Below is message from slurmctld.log

[2022-12-16T10:07:44.877] Batch JobId=276361 missing from batch node gpu02 (not found BatchStartTime after startup)
[2022-12-16T10:07:44.877] _job_complete: JobId=276361 WTERMSIG 126
[2022-12-16T10:07:44.877] _job_complete: JobId=276361 cancelled by node failure
[2022-12-16T10:07:44.877] _job_complete: JobId=276361 done
[2022-12-16T10:07:44.877] Node gpu02 now responding

[2022-12-16T11:30:30.050] Batch JobId=276364 missing from batch node gpu01 (not found BatchStartTime after startup)
[2022-12-16T11:30:30.050] _job_complete: JobId=276364 WTERMSIG 126
[2022-12-16T11:30:30.050] _job_complete: JobId=276364 cancelled by node failure
[2022-12-16T11:30:30.050] _job_complete: JobId=276364 done
[2022-12-16T11:30:30.051] Node gpu01 now responding

What is the issue with this job and the node failure?

Best,
Xing
Comment 1 Jason Booth 2022-12-16 13:10:56 MST
Please attach your slurm.conf and the slurmd.log from that node.
Comment 2 Jason Booth 2022-12-16 14:12:51 MST
While we wait on the slurm.conf, it is worth mentioning that the controller periodically connects to the slurmd's over a TCP connection. If it can not make a connection in the SlurmdTimeout period, then the slurmd will be considered down not responding.

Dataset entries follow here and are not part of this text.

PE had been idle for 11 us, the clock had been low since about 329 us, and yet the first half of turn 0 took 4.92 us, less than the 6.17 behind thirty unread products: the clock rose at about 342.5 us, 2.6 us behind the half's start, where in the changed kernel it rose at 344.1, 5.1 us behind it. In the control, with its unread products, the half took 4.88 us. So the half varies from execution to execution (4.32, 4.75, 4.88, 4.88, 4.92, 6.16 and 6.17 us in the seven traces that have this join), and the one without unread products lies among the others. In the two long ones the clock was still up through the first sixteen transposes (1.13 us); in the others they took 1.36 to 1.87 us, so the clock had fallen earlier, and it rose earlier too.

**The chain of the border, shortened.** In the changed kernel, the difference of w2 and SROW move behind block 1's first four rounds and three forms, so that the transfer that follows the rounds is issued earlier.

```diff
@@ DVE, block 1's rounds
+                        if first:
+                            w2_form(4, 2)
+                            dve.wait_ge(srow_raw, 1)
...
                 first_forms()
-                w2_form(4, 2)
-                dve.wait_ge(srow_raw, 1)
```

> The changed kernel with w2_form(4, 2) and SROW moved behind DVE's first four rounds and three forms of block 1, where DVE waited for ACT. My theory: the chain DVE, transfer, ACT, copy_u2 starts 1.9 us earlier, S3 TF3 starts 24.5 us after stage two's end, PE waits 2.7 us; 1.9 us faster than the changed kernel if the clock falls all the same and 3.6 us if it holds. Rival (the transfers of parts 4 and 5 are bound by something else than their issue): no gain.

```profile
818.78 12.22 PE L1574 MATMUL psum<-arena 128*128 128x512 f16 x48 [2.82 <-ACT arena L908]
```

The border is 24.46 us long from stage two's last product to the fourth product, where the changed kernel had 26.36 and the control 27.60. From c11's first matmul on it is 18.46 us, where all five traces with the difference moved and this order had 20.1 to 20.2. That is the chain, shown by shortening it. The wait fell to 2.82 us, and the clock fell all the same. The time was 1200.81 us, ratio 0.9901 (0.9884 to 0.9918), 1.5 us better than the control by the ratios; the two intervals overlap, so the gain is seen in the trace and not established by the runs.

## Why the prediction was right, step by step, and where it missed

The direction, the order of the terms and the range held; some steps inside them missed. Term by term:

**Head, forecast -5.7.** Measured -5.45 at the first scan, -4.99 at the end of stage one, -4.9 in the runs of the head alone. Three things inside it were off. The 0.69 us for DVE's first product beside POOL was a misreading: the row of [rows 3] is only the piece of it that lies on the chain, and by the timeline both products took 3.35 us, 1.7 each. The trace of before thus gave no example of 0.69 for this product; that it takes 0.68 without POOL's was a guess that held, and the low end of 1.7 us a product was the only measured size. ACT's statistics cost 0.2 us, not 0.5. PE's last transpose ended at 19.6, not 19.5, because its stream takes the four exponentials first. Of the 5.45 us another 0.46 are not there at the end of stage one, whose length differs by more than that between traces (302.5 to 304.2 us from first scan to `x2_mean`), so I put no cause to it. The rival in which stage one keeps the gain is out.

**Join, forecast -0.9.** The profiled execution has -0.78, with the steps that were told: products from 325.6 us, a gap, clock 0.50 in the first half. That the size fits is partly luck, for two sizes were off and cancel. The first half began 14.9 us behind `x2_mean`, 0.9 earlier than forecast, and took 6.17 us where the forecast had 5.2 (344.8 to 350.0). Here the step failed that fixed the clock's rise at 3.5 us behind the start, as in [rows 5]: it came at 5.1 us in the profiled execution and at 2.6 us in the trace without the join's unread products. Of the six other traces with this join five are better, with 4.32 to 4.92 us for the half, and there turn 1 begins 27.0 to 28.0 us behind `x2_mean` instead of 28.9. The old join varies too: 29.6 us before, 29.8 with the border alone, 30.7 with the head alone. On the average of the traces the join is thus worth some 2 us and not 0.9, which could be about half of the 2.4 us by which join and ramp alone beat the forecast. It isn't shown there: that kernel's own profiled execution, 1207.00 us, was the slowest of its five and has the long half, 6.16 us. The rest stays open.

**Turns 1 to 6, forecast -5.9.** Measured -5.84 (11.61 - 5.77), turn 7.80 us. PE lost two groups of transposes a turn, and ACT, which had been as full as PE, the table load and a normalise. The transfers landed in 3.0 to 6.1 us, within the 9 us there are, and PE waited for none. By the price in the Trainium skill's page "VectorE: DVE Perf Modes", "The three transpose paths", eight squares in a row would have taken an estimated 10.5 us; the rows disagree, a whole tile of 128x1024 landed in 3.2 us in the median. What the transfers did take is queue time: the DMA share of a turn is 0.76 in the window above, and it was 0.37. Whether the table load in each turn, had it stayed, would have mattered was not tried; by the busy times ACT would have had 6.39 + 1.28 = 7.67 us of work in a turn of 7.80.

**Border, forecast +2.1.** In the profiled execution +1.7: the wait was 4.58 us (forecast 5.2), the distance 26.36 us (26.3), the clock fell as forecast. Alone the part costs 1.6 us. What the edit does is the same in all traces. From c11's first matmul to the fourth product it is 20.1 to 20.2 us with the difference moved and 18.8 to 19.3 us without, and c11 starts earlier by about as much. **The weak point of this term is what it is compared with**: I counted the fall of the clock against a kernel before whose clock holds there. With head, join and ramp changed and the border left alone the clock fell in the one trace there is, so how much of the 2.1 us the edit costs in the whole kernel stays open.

You may want to consider increasing SlurmdTimeout. If your site uses a value of 300 then you may want to consider a value of 500-600.

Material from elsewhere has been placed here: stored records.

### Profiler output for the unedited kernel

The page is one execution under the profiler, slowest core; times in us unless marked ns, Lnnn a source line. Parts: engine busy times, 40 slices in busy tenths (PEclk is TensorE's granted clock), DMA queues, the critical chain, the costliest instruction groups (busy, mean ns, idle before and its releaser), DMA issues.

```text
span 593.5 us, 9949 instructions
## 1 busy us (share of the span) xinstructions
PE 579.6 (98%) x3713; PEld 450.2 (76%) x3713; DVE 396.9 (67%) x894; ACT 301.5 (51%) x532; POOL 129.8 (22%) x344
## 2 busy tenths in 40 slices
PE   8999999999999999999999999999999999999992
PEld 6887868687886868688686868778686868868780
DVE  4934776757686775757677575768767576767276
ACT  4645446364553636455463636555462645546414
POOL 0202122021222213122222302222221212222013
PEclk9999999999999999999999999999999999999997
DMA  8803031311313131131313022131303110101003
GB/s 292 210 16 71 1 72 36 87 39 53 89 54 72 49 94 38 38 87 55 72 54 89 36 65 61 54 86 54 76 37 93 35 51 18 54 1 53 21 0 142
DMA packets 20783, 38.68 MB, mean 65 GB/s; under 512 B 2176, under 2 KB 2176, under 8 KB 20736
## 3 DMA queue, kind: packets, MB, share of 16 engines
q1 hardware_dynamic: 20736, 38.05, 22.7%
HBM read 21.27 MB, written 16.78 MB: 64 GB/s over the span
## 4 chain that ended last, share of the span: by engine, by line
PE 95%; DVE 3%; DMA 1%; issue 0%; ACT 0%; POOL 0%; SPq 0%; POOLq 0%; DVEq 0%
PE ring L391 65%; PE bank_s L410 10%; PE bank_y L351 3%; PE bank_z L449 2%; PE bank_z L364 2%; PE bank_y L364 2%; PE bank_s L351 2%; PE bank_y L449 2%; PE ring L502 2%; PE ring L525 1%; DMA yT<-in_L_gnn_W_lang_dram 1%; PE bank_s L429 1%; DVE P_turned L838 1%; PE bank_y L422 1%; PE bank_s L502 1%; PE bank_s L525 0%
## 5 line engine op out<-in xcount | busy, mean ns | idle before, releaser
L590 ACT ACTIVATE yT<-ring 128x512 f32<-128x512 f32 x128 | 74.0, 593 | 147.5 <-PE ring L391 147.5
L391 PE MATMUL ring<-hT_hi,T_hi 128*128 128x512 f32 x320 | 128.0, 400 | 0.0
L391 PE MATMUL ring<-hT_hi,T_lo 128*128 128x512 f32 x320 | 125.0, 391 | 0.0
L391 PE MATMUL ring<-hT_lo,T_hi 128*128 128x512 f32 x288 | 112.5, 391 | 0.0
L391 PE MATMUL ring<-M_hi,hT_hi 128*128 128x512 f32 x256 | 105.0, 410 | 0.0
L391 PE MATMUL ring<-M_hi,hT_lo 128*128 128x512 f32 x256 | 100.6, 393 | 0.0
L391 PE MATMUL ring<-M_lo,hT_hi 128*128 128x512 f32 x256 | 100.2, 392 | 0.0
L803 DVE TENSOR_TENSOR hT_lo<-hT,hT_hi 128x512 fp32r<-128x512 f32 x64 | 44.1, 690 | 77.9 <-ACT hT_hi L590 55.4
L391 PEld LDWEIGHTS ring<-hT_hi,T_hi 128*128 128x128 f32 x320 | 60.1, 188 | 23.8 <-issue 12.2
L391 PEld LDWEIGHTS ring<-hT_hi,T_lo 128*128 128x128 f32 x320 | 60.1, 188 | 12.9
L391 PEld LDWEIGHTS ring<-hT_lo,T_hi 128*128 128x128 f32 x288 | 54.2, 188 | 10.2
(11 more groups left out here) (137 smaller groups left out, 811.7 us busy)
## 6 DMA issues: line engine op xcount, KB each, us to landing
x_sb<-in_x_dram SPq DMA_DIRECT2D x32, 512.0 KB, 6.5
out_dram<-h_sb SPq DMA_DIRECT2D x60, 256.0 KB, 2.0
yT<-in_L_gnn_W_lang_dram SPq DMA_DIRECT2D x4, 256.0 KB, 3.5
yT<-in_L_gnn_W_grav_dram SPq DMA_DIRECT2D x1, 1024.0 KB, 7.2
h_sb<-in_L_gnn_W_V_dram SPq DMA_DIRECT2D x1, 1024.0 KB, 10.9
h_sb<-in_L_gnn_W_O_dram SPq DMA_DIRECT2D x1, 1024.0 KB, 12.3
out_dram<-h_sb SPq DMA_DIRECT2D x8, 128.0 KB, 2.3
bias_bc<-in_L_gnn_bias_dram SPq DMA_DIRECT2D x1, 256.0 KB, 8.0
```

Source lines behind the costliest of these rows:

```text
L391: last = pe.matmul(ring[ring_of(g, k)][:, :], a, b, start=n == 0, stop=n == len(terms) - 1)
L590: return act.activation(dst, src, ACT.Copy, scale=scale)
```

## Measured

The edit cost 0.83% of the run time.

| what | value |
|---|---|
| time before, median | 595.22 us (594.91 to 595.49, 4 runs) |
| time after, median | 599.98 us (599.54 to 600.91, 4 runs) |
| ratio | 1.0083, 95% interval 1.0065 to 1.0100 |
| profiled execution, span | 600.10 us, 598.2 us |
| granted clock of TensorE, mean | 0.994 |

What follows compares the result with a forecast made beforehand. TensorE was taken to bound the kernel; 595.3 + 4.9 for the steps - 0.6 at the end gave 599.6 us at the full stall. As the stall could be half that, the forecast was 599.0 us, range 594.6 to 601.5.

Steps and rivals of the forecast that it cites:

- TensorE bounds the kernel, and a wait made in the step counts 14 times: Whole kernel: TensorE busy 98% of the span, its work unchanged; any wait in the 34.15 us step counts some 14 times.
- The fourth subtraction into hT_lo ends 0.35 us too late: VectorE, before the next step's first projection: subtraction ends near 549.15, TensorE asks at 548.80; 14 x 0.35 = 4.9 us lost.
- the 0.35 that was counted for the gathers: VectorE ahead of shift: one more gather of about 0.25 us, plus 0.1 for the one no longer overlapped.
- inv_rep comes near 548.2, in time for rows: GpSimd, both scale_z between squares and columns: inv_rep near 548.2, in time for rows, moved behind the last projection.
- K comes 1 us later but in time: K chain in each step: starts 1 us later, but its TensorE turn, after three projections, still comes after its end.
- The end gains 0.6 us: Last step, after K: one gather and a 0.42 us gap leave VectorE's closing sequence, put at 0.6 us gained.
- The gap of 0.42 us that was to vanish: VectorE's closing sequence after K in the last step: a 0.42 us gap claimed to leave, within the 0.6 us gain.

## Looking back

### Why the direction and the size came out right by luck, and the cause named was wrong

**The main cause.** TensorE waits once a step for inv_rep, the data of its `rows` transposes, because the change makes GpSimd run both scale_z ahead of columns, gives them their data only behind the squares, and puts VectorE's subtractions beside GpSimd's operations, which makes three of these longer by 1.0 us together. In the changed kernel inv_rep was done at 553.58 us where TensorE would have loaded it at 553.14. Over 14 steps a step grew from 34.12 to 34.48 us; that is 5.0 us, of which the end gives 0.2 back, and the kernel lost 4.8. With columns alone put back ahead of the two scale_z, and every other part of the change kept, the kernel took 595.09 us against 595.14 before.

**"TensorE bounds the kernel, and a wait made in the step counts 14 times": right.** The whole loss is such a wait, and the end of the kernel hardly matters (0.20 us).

Normally when we see these type of messages, nodes are busy doing other work like copying large amounts of data to the site storage solution or just have CPU intensive workflow.
Comment 3 Xing Huang 2022-12-16 14:19:31 MST
(In reply to Jason Booth from comment #2)
> While we wait on the slurm.conf, it is worth mentioning that the controller
> periodically connects to the slurmd's over a TCP connection. If it can not
> make a connection in the SlurmdTimeout period, then the slurmd will be
> considered down not responding.
> 
> 
> You may want to consider increasing SlurmdTimeout. If your site uses a value
> of 300 then you may want to consider a value of 500-600.
> 
> Normally when we see these type of messages, nodes are busy doing other work
> like copying large amounts of data to the site storage solution or just have
> CPU intensive workflow.


That is a good suggestion. At this point, there is no more information in slurmd.log than what I have shown you.
I will first bump up this value in slurm.conf and see if this helps.
Can you update you in a few days after I make change?
Comment 4 Jason Booth 2022-12-16 14:26:02 MST
> Can you update you in a few days after I make change?

Yes, for now I will proceed to downgrade the severity.
Comment 5 Jason Booth 2023-01-23 14:41:43 MST
I am closing this out. Please feel free to re-open, however, I would consider the bump in the slurmdtimeout to be sufficient.